Workers process tasks using various models (embedding, reranking, etc.).
Results are sent back through the same path to the client.

This architecture allows for efficient distribution of work and easy scaling of workers for different model types.

Installation

Clone the repository:

git clone https://github.com/yourusername/generic-vectorizer.git
cd generic-vectorizer

Install the required dependencies:

pip install -r requirements.txt

Compile the gRPC protobuf files:

./compile_grpc.sh

Usage

AsyncEmbeddingClient

The AsyncEmbeddingClient class provides the following methods:

get_embedding(text: str, embed_strategy: str, target_topic: str, chunk_size: int = 512, return_dense: bool = True, return_sparse: bool = False) -> Dict

Get the embedding for a single text.
get_batch_embedding(texts: List[str], embed_strategy: str, target_topic: str, chunk_size: int = 512, return_dense: bool = True, return_sparse: bool = False) -> List[Dict]

Get embeddings for a batch of texts.
get_rerank_scores(query: str, corpus: List[str], target_topic: str, normalize: bool = True) -> List[float]

Get rerank scores for a query and a list of documents.

Each method returns a dictionary or list of dictionaries containing the requested embeddings or scores.
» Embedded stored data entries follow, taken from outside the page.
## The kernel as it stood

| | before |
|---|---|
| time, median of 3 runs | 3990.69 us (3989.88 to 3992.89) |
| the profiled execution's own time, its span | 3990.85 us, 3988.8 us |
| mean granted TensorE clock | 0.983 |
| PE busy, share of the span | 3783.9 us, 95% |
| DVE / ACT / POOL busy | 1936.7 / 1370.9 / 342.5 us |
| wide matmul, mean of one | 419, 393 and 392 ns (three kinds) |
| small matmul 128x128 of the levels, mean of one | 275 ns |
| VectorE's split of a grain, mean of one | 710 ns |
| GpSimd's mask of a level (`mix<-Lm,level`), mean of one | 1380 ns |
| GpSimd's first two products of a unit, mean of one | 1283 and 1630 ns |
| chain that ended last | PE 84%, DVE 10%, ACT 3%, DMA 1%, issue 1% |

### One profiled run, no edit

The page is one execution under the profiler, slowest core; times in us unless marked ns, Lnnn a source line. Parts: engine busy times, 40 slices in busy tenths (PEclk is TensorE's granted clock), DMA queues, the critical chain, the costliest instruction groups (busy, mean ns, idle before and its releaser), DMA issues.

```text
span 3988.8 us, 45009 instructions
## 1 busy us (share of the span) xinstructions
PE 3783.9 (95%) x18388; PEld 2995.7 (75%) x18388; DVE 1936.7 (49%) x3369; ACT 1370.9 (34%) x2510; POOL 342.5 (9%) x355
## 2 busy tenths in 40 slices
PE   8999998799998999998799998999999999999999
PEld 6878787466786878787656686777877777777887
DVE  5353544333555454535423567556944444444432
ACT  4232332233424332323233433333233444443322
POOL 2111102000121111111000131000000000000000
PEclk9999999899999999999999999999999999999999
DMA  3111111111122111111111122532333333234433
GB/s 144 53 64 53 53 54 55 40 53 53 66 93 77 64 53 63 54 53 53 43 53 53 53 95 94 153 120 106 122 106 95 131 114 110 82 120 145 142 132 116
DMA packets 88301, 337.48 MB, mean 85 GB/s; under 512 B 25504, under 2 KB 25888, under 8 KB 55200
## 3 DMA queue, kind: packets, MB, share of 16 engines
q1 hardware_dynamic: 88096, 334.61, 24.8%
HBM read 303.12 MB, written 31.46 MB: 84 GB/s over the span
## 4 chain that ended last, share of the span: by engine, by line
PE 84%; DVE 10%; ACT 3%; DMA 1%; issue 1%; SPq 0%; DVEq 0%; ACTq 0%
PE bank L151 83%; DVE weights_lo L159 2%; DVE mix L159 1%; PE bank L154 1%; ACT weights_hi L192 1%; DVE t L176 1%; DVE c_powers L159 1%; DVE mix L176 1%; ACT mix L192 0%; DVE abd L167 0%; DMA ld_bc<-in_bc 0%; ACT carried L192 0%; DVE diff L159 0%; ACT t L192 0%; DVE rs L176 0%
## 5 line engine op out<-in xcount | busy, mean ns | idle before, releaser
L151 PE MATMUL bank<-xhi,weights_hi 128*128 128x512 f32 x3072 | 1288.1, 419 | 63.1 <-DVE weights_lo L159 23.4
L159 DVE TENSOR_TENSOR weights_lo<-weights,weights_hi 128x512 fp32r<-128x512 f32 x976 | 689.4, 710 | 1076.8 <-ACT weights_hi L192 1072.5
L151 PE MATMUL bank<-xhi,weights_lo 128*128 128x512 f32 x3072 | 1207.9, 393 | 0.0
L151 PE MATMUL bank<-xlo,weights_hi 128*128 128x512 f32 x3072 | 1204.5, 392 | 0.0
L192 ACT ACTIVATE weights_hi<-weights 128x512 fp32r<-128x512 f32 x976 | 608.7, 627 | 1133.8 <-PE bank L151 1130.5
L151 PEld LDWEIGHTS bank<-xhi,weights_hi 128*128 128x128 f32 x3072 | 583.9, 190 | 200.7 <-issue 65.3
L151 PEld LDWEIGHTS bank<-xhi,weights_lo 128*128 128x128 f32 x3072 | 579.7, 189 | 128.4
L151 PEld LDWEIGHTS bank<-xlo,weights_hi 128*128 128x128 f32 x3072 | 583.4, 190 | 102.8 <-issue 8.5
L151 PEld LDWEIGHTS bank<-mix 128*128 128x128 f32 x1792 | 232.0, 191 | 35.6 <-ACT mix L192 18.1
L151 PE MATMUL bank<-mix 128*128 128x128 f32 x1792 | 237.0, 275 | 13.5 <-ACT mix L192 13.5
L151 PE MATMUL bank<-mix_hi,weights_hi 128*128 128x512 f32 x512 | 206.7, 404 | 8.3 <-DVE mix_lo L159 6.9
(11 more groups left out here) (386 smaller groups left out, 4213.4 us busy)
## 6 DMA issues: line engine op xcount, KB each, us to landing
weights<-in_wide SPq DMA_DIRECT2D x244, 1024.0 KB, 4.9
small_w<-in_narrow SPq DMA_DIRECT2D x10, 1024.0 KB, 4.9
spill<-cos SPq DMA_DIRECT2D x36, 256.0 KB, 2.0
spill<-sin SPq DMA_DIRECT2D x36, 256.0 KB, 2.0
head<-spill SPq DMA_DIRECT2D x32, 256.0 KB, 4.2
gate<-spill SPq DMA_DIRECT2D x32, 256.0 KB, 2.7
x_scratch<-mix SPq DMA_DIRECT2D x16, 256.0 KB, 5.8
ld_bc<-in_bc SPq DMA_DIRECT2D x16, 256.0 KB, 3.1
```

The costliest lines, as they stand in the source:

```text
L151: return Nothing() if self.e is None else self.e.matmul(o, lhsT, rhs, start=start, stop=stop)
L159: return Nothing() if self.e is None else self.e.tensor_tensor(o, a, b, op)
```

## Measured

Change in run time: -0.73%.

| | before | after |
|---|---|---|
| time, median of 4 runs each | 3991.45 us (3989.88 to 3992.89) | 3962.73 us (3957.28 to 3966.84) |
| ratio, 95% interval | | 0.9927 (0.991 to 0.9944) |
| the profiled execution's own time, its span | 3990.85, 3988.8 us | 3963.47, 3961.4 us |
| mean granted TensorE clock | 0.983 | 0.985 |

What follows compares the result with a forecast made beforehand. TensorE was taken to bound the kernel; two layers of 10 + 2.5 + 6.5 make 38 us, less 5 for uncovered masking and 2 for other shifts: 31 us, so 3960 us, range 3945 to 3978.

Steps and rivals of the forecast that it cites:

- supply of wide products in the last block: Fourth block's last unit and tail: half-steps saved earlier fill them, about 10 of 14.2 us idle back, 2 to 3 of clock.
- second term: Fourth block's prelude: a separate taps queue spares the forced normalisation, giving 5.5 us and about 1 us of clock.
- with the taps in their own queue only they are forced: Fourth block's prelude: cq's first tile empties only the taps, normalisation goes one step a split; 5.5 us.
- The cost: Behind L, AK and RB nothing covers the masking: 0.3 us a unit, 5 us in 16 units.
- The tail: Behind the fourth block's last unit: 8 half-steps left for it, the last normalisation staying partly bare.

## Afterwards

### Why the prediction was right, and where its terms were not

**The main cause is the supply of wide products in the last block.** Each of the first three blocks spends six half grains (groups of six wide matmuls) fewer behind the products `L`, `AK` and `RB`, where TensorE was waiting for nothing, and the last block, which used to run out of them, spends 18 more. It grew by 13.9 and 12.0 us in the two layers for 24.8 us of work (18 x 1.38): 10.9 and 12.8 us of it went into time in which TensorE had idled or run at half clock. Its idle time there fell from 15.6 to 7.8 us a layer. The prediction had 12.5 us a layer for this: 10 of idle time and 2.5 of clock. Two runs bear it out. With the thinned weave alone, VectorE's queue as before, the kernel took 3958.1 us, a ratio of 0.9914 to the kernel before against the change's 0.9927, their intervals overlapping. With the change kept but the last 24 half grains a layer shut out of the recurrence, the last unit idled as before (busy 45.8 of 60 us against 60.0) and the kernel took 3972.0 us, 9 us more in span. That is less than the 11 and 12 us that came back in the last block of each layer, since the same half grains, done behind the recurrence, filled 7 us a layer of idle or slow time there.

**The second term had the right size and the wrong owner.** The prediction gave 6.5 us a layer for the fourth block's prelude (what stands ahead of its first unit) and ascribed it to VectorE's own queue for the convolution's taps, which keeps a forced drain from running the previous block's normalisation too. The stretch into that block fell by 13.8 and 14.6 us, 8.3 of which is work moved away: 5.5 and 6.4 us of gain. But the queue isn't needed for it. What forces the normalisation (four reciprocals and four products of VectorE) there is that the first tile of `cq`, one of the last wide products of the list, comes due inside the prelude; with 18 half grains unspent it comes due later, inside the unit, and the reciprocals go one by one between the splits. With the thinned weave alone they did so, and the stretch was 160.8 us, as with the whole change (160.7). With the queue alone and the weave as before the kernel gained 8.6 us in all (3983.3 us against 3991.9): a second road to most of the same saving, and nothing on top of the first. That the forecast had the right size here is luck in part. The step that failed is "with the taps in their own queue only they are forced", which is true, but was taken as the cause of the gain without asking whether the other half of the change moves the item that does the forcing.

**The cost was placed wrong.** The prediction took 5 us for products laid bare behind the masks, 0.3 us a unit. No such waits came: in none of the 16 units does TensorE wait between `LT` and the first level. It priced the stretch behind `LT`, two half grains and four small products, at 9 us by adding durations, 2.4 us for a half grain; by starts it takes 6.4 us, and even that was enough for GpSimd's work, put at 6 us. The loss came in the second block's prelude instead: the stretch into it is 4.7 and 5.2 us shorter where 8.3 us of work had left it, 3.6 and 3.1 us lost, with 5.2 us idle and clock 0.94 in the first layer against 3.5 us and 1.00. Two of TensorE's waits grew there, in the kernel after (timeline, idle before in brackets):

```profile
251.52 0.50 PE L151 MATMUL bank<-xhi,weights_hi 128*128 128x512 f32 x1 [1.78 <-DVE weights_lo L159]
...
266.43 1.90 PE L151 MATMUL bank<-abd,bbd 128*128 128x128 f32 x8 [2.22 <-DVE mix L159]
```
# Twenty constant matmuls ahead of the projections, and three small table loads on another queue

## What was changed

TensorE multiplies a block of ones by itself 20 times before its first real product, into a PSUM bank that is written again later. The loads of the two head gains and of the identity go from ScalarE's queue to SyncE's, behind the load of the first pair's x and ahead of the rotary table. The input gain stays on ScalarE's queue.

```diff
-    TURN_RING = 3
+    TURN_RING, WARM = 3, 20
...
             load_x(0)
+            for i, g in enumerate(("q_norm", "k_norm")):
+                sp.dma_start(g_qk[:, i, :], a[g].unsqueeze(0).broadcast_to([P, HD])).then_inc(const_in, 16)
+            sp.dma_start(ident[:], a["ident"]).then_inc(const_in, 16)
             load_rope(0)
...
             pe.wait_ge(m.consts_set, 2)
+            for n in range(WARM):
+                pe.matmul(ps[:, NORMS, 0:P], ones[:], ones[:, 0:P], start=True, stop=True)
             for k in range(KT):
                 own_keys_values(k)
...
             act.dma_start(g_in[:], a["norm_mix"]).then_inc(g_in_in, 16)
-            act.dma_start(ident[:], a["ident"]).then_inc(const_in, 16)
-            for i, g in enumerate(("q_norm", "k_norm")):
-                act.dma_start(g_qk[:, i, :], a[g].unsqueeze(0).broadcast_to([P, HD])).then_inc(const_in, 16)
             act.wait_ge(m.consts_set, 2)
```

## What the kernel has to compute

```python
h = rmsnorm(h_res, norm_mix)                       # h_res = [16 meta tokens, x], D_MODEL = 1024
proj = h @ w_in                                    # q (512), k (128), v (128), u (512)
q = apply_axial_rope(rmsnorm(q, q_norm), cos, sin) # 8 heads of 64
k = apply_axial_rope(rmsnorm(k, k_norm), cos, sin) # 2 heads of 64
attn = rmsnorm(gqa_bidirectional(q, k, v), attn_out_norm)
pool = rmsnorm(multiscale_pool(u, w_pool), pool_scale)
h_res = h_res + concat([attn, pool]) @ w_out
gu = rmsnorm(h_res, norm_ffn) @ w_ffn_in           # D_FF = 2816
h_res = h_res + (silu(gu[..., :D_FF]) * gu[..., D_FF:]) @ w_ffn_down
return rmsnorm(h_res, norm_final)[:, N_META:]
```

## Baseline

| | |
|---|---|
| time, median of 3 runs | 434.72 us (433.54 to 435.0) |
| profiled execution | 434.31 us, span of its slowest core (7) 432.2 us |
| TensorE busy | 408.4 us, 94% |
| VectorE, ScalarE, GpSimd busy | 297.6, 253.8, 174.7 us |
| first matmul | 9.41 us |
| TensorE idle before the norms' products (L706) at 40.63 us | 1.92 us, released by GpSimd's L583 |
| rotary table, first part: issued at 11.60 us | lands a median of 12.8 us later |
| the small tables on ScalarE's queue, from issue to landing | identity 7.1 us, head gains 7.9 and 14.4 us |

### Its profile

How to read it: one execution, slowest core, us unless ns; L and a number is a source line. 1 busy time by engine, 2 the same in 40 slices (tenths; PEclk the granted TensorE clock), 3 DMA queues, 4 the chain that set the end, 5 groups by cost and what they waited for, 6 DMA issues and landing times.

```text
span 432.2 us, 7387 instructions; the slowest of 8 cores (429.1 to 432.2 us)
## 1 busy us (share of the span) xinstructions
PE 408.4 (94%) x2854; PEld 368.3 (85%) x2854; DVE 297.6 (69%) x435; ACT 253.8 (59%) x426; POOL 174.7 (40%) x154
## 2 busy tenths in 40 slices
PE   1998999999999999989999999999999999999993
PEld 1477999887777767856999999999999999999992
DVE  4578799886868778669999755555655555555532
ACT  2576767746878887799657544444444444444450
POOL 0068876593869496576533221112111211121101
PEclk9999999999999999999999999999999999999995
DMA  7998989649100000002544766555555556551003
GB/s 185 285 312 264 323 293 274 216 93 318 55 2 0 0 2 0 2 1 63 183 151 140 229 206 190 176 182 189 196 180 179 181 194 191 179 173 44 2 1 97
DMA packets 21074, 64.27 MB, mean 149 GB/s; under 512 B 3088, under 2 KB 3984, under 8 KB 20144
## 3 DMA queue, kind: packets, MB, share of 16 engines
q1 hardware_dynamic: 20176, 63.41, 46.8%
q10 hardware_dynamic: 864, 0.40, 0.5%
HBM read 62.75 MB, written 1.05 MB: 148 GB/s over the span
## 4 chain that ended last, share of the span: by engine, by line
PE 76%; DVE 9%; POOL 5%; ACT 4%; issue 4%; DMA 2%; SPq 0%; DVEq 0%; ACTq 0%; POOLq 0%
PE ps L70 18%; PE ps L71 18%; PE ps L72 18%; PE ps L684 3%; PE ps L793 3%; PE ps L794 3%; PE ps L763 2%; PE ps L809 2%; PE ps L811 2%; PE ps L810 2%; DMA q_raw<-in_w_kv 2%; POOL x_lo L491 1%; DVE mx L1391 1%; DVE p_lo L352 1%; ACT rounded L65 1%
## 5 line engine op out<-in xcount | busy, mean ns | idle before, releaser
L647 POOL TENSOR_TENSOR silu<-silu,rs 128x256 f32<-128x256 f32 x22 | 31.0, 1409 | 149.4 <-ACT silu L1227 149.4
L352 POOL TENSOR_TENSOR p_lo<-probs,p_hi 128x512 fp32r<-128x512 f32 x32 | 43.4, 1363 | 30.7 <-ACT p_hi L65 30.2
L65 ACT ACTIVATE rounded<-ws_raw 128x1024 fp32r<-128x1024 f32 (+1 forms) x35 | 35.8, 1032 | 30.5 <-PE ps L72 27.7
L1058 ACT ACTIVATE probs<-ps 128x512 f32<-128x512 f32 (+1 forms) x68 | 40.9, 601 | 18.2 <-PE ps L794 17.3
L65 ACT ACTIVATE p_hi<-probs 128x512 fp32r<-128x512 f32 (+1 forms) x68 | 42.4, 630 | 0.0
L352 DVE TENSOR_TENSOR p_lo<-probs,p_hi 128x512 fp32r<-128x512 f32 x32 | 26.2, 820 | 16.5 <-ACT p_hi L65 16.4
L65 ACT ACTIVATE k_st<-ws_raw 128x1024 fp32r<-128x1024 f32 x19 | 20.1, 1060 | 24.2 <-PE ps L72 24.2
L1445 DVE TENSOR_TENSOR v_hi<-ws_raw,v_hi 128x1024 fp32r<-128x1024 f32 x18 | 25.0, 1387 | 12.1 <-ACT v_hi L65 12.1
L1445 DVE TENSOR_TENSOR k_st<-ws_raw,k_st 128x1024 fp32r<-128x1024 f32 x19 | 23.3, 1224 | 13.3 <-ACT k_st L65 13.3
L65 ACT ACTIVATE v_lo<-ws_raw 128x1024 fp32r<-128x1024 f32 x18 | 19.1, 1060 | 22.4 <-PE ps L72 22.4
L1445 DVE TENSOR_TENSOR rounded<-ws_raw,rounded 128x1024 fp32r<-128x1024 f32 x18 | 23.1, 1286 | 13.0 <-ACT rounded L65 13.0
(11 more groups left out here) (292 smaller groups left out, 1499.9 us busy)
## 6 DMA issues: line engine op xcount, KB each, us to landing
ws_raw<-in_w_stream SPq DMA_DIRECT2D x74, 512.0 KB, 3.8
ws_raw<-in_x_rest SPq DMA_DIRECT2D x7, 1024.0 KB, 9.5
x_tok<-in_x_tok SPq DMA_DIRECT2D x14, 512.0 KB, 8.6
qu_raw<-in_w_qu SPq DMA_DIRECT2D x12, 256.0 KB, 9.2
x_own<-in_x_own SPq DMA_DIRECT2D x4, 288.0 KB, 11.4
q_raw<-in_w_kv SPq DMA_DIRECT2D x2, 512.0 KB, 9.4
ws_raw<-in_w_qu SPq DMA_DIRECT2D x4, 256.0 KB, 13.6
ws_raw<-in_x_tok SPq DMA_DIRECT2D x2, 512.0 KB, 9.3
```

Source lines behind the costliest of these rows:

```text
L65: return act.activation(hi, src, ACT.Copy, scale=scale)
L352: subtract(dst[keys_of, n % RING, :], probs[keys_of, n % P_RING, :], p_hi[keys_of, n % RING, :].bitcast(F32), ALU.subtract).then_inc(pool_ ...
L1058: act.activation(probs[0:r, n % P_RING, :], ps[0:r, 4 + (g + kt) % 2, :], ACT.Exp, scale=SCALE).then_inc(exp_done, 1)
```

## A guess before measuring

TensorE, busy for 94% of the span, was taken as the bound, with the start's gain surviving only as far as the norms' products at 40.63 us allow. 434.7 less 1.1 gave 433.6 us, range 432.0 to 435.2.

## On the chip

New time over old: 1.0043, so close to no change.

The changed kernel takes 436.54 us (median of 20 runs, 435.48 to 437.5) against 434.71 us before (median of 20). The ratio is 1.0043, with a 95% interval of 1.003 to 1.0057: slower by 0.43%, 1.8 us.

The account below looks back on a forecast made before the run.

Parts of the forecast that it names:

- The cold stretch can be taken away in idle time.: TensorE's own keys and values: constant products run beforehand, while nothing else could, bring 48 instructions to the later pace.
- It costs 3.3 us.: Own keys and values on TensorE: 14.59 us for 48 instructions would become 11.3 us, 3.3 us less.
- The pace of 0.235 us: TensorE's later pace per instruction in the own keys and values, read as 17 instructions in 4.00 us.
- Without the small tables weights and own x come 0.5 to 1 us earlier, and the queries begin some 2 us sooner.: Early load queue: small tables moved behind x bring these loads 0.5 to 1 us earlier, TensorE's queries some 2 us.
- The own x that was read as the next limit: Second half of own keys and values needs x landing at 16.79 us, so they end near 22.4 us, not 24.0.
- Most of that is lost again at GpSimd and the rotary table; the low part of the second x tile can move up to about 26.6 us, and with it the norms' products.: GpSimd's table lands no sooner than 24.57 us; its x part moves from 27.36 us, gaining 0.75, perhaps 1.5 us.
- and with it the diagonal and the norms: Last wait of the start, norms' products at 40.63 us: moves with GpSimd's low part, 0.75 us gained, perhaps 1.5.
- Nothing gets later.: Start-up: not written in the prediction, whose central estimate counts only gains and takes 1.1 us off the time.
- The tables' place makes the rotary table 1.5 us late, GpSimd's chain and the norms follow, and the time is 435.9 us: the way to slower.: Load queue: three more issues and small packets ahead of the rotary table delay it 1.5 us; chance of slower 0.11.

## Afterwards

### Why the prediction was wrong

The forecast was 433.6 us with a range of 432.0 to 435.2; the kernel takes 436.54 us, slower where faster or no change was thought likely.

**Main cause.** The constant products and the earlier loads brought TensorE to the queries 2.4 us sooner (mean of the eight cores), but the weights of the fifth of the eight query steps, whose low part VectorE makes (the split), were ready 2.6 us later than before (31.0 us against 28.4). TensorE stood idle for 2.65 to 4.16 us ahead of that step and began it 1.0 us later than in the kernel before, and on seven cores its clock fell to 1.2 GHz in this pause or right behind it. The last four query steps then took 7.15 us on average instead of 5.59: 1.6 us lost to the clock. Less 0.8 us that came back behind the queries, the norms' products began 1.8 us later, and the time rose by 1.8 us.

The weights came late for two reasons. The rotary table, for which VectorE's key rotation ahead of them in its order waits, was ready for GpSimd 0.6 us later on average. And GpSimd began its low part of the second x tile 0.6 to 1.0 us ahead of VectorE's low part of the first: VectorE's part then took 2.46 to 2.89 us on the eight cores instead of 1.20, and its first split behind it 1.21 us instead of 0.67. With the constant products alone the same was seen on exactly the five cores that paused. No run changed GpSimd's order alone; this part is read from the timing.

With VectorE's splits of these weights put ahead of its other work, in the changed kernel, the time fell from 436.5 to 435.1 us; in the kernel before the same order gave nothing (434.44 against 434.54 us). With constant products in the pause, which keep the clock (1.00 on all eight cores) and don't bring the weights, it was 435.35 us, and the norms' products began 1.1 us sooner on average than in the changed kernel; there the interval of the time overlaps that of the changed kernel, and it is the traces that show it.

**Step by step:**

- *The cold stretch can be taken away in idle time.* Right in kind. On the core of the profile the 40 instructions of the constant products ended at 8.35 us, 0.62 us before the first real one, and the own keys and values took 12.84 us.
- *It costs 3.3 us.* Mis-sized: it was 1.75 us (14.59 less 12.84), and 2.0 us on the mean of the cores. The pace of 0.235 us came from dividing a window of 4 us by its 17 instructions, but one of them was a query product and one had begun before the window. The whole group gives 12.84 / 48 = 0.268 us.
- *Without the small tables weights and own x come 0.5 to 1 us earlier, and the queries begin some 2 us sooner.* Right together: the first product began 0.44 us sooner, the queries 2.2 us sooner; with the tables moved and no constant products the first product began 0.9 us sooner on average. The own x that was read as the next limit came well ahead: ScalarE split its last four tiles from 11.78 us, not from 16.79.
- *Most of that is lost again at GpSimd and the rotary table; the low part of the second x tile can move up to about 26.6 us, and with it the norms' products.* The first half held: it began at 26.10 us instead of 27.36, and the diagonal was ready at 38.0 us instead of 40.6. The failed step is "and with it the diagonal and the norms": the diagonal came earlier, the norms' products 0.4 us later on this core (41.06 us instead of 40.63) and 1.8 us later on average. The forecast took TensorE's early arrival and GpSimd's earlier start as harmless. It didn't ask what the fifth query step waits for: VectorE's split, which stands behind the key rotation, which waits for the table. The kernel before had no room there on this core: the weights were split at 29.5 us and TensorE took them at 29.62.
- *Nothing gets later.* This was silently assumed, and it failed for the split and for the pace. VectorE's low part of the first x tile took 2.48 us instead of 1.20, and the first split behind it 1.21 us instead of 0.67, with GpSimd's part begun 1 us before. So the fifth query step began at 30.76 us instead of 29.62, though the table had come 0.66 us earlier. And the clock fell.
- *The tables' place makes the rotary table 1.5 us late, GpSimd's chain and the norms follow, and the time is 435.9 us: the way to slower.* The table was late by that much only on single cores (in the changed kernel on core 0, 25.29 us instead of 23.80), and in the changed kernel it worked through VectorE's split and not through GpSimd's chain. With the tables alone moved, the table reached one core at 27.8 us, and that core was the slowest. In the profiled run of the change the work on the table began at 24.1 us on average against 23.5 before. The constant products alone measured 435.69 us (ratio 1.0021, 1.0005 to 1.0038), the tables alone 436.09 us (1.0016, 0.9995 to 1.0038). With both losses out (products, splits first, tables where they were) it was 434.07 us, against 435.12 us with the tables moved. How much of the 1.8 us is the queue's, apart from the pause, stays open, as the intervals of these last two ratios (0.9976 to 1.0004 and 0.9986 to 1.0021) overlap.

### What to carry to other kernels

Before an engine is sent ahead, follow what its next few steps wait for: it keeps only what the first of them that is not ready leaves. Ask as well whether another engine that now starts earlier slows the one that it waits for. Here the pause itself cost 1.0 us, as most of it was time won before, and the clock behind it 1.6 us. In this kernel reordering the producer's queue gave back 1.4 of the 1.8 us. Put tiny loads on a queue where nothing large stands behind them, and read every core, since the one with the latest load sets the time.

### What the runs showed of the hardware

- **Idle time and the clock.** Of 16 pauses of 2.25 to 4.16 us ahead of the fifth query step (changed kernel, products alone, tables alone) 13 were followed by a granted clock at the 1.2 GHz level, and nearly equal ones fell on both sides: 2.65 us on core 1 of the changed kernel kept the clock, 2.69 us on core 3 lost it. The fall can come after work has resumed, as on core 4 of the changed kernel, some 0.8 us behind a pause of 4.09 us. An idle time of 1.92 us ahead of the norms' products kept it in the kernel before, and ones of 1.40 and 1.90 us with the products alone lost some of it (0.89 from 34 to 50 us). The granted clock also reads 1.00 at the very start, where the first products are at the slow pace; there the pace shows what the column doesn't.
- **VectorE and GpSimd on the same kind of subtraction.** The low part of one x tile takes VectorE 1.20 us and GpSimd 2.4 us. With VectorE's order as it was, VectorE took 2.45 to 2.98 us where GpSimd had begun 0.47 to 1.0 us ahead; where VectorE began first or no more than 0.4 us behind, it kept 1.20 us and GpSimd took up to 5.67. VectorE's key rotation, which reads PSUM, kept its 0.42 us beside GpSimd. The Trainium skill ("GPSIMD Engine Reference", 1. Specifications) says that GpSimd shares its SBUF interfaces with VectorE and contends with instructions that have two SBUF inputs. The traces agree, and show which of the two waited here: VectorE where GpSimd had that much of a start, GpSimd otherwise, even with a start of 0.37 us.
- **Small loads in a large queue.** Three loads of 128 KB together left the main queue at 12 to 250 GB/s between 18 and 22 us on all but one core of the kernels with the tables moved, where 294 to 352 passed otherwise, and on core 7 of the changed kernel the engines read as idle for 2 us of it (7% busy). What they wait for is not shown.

For more detailed API information, including the structure of the request and response objects, please refer to the source code and comments in the generic_vectorizer/client/client.py file.

Using the Generic Vectorizer Client

Here's a basic example of how to use the Generic Vectorizer client:

import asyncio
from generic_vectorizer.client import AsyncEmbeddingClient

async def main():
    client = AsyncEmbeddingClient(grpc_server_address="localhost:1200")

    # Get embedding for a single text
    embedding = await client.get_embedding(
        text="Your text here",
        target_topic='bge_m3',
        chunk_size=512,
        return_dense=True,
        return_sparse=True
    )
    print("Single text embedding:", embedding)

    # Get embeddings for a batch of texts
    batch_embeddings = await client.get_batch_embedding(
        texts=["Text 1", "Text 2", "Text 3"],
        target_topic='bge_m3',
        chunk_size=512,
        return_dense=True,
        return_sparse=True
    )
    print("Batch embeddings:", batch_embeddings)

    # Get rerank scores
    rerank_scores = await client.get_rerank_scores(
        query="Your query here",
        corpus=["Document 1", "Document 2", "Document 3"],
        target_topic='bge_reranker',
        normalize=True
    )
    print("Rerank scores:", rerank_scores)

asyncio.run(main())

Configuration of the server

Generic Vectorizer can be configured using the EmbedderModelConfig class. Here's an example configuration:

from generic_vectorizer import Vectorizer
from generic_vectorizer.typing import EmbedderModelConfig, EmbedderModelType

embedder_model_configs = [
    EmbedderModelConfig(
        embedder_model_type=EmbedderModelType.BGE_M3_EMBEDDING_MODEL,
        target_topic='bge_m3',
        nb_instances=3,
        options={
            'model_name_or_path': 'BAAI/bge-m3',
            'device': 'cuda:0'
        }
    ),
    EmbedderModelConfig(
        embedder_model_type=EmbedderModelType.BGE_RERANKER_MODEL,
        target_topic='bge_reranker',
        nb_instances=1,
        options={
            'model_name_or_path': 'BAAI/bge-reranker-v2-m3',
            'device': 'cpu'
        },
        zmq_tcp_address='tcp://*:8500'
    )
]

vectorizer = Vectorizer(
    grpc_server_address='[::]:1200', 
    embedder_model_configs=embedder_model_configs,
    max_concurrent_requests=1024,
    request_timeout=30
)
vectorizer.listen()

Launching the Server

Generic Vectorizer now supports configuration via a JSON file. This allows for easy customization of server settings and model configurations.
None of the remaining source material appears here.